Ryan Blaney chwali „niezwykłe wykonanie” swojego zespołu przed rozgrywką NASCAR Cup Series na torze Phoenix Raceway
Ryan Blaney wkracza w weekend mistrzostw z impetem pod skrzydłami. Zespół nr 12 Team Penske Ford podniósł się po załamaniu w połowie sezonu, co zapewniło Blaneyowi doskonałą pozycję do zdobycia swojej pierwszej serii Pucharu NASCAR.
Blaney wśliznął się do play-offów dzięki zwycięstwu na torze Charlotte Motor Speedway i nie wzbudził większego zainteresowania w sezonie zasadniczym. Przebrnął przez letni kryzys i wygrał dwa wyścigi w fazie play-off, aby dotrzeć do finału sezonu jako pretendent do tytułu.
Wydaje się, że drużyna Penske nr 12 włączyła dopalacze pod koniec fazy play-off. Ryan Blaney ma za sobą wspaniałą 8. rundę, w której zapewnił sobie szóste, drugie i pierwsze miejsce. Blaney jest niezmiernie dumny ze swojej drużyny, która poradziła sobie z presją w fazie play-off.
„Myślę, że dzięki temu, co robiliśmy przez ostatnie trzy tygodnie, jesteśmy w stanie zdobyć mistrzostwo. Wykonanie, które wykonaliśmy, było naprawdę niezwykłe” – powiedział Blaney podczas Dnia Mediów. „Czuję, że w rundzie ósmej mieliśmy najlepszą prędkość i najlepsze wyścigi ze wszystkich. Masz tylko nadzieję, że będziesz to robić dalej. Nasza grupa może.”
„Nasza grupa zdecydowanie pracuje teraz na pełnych obrotach. Na pewno jestem z nich dumny” – dodał.
Po zapewnieniu sobie w końcu miejsca w czwórce mistrzów po raz pierwszy w swojej karierze w Cup Series, Ryan Blaney jest faworytem do tytułu, biorąc pod uwagę jego imponujące osiągnięcia na torze Phoenix Raceway.

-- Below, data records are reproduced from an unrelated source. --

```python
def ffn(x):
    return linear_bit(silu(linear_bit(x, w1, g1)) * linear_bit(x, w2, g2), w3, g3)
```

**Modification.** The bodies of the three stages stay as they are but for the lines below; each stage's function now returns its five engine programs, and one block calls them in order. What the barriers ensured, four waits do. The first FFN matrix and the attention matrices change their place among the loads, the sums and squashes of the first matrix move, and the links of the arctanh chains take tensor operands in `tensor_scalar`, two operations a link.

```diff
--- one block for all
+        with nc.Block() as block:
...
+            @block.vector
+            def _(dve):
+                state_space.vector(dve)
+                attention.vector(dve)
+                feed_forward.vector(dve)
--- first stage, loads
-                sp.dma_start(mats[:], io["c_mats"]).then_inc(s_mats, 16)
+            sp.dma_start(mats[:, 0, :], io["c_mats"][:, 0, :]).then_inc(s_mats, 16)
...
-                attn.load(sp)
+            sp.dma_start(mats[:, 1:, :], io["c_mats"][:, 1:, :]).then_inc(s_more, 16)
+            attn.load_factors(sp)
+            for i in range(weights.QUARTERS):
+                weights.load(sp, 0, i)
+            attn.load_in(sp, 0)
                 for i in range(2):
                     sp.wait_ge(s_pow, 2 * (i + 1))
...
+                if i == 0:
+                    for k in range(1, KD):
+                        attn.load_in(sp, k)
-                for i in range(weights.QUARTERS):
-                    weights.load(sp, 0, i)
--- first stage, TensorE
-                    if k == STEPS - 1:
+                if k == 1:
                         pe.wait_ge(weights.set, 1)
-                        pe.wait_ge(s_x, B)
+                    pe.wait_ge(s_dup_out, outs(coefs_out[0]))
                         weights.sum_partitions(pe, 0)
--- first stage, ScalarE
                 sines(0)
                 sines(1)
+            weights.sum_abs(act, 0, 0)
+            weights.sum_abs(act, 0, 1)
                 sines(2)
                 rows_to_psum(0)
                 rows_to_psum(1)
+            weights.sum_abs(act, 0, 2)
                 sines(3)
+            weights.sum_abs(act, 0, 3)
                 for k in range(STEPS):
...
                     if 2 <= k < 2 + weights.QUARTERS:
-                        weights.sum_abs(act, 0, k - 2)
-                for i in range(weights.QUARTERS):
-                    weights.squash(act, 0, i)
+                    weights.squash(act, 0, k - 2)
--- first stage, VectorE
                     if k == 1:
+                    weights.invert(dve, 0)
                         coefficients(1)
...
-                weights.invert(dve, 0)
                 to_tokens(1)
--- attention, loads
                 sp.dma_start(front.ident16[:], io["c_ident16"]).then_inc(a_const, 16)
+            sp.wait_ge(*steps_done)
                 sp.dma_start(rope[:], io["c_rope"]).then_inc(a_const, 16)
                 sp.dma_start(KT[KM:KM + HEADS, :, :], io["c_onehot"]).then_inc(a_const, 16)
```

Kierowca Forda z numerem 12 cztery razy z rzędu znajdował się w pierwszej piątce na torze o długości jednej mili. W wyścigu wiosennym zajął drugie miejsce wcześniej, a w wyścigu jesiennym w zeszłym sezonie był drugi za swoim kolegą z drużyny, zdobywcą tytułu Joeyem Logano .
Korzystając z fali rozmachu, Blaney ma nadzieję, że w ten weekend zdobędzie dub, który w niedzielę, 5 listopada, podniesie Bill France Trophy.
Ryan Blaney wspomina swoje „wyjątkowe” zwycięstwo w Martinsville
Przed przedostatnim wyścigiem na torze Martinsville Speedway w ubiegły weekend Ryan Blaney znajdował się zaledwie powyżej linii granicznej.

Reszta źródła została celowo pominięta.